Source records
####################

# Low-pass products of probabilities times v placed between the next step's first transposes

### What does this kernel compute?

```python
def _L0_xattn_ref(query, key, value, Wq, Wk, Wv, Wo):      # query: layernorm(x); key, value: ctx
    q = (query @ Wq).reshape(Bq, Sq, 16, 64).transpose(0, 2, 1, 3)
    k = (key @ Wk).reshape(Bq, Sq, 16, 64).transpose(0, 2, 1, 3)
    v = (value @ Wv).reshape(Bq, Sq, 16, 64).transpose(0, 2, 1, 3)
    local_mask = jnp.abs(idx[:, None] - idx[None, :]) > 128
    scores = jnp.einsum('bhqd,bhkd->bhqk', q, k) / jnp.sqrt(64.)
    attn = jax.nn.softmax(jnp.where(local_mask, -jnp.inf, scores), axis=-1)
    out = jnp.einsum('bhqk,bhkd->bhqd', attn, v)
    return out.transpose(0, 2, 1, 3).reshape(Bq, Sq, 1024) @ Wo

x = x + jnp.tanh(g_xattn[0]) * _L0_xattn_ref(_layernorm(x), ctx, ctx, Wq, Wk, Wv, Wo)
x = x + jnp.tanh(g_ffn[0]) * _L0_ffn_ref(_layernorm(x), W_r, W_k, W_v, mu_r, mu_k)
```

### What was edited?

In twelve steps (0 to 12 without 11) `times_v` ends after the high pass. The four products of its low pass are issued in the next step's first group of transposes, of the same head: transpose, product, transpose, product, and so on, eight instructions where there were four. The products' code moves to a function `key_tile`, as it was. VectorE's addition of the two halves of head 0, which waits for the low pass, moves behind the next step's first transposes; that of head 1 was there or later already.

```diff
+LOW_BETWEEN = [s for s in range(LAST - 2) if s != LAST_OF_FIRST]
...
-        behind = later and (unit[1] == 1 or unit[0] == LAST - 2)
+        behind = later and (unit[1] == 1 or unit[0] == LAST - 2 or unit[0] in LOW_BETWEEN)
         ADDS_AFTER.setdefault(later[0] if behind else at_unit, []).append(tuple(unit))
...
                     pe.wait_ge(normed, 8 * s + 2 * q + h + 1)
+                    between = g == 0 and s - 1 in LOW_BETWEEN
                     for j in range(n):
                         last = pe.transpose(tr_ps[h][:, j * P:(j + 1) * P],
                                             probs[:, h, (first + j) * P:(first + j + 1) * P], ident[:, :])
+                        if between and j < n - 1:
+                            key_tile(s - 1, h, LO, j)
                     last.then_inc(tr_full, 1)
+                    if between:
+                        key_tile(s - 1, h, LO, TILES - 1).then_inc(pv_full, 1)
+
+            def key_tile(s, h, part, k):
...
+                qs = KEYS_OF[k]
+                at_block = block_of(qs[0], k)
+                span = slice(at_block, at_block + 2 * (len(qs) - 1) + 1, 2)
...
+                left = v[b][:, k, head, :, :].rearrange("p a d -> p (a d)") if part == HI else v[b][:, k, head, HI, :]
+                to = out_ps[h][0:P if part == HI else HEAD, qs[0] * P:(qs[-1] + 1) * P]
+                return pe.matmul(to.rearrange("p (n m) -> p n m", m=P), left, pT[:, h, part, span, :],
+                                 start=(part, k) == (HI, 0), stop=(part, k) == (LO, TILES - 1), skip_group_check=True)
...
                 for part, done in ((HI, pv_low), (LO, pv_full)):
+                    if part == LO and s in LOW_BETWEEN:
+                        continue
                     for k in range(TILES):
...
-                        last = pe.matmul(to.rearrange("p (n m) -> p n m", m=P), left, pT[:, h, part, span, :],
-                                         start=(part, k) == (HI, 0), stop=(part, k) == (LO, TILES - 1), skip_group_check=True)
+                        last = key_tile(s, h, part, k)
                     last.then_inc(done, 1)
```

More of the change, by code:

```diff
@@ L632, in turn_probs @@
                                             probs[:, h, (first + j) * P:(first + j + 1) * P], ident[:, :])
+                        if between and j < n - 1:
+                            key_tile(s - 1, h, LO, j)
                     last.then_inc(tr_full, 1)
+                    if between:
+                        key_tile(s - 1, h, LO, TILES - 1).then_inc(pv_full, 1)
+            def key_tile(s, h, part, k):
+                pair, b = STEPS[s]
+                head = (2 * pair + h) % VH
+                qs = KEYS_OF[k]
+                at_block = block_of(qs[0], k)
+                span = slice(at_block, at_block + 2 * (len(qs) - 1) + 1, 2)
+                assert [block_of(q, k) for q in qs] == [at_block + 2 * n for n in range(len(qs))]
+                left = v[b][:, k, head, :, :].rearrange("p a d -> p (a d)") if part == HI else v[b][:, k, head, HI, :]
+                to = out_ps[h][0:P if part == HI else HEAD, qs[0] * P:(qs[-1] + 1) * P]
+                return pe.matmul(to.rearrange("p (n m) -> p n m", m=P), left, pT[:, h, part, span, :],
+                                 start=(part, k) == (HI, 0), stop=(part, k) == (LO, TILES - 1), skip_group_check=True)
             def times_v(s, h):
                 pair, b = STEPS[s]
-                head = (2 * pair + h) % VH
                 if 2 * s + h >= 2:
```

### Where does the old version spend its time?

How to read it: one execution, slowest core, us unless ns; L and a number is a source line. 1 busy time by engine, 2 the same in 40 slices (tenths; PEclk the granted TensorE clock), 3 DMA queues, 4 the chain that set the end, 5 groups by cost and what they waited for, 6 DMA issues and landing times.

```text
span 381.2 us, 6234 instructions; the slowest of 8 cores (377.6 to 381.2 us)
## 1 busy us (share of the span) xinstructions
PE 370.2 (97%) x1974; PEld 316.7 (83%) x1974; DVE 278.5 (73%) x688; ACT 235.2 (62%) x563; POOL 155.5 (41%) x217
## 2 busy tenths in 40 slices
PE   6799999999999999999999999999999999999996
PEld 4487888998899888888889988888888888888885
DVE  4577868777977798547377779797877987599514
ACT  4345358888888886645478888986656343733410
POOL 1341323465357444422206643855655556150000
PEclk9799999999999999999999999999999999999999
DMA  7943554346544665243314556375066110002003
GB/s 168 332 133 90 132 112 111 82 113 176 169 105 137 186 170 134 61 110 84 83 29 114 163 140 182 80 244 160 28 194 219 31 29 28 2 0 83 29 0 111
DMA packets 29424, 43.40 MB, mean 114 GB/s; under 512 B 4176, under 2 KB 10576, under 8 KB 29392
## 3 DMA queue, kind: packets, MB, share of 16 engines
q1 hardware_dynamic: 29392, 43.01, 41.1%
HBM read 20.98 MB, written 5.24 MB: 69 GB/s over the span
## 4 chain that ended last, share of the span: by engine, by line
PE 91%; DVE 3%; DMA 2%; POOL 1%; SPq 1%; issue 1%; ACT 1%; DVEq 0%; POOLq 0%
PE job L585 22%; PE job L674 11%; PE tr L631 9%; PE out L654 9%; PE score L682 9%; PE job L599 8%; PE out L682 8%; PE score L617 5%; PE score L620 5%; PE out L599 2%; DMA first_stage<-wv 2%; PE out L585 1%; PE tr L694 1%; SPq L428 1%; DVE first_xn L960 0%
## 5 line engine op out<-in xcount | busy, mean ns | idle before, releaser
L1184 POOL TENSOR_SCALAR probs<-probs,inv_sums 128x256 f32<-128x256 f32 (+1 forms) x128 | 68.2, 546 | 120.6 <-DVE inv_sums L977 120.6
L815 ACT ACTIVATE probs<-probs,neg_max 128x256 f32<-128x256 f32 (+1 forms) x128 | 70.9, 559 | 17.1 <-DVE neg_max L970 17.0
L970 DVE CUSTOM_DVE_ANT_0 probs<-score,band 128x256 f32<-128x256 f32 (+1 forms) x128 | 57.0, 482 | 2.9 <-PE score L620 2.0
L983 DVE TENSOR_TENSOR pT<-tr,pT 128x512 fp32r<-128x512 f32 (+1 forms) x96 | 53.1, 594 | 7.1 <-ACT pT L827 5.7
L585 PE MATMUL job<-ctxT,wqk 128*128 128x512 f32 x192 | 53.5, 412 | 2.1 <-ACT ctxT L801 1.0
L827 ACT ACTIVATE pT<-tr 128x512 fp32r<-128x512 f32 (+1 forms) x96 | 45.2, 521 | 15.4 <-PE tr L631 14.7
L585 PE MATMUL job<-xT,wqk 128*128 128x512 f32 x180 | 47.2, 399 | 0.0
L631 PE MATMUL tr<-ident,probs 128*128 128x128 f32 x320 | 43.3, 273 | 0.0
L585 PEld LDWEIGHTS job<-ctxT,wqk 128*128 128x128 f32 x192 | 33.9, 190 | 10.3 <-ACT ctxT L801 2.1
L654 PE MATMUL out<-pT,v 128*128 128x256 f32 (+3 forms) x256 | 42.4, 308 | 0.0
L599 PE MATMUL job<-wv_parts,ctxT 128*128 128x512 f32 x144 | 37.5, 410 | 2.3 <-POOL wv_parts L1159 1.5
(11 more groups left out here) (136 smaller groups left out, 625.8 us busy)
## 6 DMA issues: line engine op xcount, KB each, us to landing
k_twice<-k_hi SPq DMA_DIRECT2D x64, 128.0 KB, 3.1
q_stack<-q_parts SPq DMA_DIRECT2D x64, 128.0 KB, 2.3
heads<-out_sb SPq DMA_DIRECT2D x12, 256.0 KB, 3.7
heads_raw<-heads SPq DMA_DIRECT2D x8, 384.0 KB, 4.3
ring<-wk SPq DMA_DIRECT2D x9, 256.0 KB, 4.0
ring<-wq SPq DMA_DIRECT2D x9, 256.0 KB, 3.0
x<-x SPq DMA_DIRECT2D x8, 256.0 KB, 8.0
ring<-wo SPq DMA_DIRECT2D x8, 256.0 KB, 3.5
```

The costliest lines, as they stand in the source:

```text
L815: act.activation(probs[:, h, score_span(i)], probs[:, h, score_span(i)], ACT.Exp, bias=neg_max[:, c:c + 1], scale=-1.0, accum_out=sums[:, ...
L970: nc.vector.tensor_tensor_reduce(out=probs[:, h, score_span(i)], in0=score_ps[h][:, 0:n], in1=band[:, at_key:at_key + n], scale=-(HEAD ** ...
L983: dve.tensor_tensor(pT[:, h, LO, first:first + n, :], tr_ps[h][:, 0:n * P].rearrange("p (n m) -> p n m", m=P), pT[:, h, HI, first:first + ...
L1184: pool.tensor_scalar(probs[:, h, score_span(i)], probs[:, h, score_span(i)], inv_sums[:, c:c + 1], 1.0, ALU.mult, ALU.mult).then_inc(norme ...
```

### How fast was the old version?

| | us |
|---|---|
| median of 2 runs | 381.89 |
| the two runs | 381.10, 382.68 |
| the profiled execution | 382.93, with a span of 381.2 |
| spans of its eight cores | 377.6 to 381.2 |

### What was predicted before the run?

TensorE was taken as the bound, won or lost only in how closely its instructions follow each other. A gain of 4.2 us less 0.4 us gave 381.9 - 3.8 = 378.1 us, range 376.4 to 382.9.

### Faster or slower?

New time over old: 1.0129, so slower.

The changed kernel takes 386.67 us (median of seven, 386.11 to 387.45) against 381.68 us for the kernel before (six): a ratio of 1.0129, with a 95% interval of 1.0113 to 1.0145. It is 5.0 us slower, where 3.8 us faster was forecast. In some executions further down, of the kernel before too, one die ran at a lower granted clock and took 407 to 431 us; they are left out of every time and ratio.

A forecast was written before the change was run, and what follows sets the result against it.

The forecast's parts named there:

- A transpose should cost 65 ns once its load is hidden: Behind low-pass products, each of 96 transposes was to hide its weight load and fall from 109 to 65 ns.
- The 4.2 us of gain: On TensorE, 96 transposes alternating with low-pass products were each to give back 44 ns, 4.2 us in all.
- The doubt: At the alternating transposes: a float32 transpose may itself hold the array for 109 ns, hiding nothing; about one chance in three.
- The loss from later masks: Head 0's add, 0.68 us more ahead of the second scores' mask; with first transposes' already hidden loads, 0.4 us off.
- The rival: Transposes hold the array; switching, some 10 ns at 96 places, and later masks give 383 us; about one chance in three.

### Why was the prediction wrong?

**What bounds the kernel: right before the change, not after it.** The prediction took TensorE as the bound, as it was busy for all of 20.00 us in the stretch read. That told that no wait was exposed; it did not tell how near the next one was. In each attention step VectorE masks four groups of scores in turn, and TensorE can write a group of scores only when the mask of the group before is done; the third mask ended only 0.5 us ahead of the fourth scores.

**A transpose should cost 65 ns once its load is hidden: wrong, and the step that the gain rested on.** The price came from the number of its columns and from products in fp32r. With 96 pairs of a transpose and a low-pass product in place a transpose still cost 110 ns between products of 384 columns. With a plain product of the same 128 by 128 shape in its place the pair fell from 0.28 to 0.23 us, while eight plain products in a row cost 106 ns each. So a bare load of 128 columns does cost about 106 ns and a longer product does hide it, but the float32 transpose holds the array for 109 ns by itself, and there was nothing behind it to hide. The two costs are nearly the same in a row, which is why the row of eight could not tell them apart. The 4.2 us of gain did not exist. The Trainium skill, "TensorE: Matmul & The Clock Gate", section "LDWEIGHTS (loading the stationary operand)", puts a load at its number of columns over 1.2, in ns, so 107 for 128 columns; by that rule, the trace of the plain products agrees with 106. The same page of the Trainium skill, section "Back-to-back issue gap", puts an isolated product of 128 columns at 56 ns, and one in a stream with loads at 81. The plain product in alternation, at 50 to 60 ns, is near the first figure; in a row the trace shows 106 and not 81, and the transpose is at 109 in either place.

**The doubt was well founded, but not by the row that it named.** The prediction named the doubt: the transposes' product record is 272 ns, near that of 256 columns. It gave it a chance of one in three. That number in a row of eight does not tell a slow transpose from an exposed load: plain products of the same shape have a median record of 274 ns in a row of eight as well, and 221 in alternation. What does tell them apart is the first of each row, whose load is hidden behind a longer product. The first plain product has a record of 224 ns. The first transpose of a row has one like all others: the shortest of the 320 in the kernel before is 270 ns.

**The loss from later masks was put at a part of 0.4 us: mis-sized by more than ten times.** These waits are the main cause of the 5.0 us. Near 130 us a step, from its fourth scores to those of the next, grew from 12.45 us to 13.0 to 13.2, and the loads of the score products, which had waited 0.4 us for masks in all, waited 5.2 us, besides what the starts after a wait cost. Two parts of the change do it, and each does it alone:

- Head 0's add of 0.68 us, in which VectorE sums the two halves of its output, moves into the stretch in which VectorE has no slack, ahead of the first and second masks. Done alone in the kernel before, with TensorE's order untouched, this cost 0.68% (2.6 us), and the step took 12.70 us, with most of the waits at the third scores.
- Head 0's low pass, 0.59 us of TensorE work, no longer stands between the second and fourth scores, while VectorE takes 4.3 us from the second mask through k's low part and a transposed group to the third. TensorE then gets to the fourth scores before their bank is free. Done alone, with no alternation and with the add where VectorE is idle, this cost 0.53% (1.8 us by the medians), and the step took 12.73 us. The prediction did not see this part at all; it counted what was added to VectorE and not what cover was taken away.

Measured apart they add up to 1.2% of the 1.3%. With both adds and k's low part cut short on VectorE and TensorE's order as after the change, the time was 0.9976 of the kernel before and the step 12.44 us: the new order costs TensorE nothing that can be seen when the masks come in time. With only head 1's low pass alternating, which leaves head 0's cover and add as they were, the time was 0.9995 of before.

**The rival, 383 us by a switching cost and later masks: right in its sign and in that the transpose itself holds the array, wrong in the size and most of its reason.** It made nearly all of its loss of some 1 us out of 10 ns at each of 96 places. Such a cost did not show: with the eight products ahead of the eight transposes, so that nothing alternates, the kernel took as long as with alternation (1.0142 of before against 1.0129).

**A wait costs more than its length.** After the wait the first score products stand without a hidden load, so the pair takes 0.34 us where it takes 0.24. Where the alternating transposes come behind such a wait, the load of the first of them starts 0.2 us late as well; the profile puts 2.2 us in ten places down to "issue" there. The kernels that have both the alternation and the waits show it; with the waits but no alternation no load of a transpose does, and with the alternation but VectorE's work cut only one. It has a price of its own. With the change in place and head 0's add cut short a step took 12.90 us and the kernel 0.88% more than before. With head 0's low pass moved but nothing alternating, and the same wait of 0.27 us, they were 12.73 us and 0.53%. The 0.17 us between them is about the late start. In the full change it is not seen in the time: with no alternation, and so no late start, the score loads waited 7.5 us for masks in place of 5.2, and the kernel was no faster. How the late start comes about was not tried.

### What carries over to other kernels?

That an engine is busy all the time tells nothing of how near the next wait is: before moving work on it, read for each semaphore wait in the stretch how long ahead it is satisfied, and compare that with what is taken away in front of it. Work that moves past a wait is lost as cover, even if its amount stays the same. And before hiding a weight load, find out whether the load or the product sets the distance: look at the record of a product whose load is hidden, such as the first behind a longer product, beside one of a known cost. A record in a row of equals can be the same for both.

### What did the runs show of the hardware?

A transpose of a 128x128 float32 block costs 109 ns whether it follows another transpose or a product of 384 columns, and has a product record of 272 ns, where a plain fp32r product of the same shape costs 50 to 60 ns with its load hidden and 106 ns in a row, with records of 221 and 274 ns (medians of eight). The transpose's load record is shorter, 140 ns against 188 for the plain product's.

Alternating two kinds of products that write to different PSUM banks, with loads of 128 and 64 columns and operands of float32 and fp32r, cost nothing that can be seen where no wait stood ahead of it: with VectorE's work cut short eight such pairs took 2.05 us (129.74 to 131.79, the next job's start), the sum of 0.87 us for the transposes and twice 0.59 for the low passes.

####################

**Exercise:** Please count the lines above that contain the word "chain", and reply with the number alone.

**Written answer:** 2